Two immunopathological variants of glomerulonephritis development are possible. One of them arises as a result of the interaction of autoantibodies with autoantigens - the protein components of the renal tissue, mainly the basal membrane of the wall of the glomerular capillaries. These complexes are formed and located directly on the basal membrane of the glomerulus, causing it to damage (antibody, caused by autoantibodies to the basal membrane of the glomerulonephritis glomerulus). In the second variant, the formation of immune complexes occurs in the blood due to binding of antibodies to extrarenal and extra-lute antigens. Initially, these immune complexes circulate in the blood, then precipitate on the basal membranes of the glomerular capillaries and cause their damage (immunocomplex glomerulonephritis).
It has been established that up to 75-80% of glomerulonephritis is caused by immune complexes, less than 10% is associated with antibodies to the basal membrane of the glomeruli.

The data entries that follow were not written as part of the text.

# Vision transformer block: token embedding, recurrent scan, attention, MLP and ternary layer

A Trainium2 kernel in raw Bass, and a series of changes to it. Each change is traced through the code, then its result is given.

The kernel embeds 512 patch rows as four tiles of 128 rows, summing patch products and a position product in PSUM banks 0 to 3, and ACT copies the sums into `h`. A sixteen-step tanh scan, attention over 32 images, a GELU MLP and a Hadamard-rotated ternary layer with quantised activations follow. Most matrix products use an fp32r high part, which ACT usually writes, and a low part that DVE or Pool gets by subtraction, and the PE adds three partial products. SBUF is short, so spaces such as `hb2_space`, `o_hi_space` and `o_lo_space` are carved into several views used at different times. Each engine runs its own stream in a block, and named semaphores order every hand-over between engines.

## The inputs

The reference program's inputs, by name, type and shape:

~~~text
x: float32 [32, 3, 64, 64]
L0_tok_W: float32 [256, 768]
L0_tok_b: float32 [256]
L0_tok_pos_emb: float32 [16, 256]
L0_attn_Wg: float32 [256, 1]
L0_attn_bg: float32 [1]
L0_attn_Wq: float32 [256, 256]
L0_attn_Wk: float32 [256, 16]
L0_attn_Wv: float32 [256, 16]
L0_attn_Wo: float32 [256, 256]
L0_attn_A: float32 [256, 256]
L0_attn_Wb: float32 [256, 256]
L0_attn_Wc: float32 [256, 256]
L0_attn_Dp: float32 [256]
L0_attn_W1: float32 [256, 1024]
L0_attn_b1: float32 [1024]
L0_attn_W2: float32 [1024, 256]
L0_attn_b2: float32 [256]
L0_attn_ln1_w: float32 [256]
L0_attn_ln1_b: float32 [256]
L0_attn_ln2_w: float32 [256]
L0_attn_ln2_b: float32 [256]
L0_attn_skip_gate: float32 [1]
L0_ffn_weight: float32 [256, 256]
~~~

The same immunological reactions that induce glomerulonephritis can cause damage to the tubular cells, vessels. The result of such an impact is a monocular or neutrophil infiltration of the interstitial kidney and the development of the inflammatory process, which is united by the concept of tubulointerstitial nephritis. The latter can be caused by autoantibodies to the tubular basement membrane, immune antigen-antibody complexes, cell-mediated immune responses. In some cases, tubulointerstitial nephritis accompanies glomerulonephritis, in other cases there are no changes in the glomeruli and tubulointerstitial nephritis exists as an independent disease.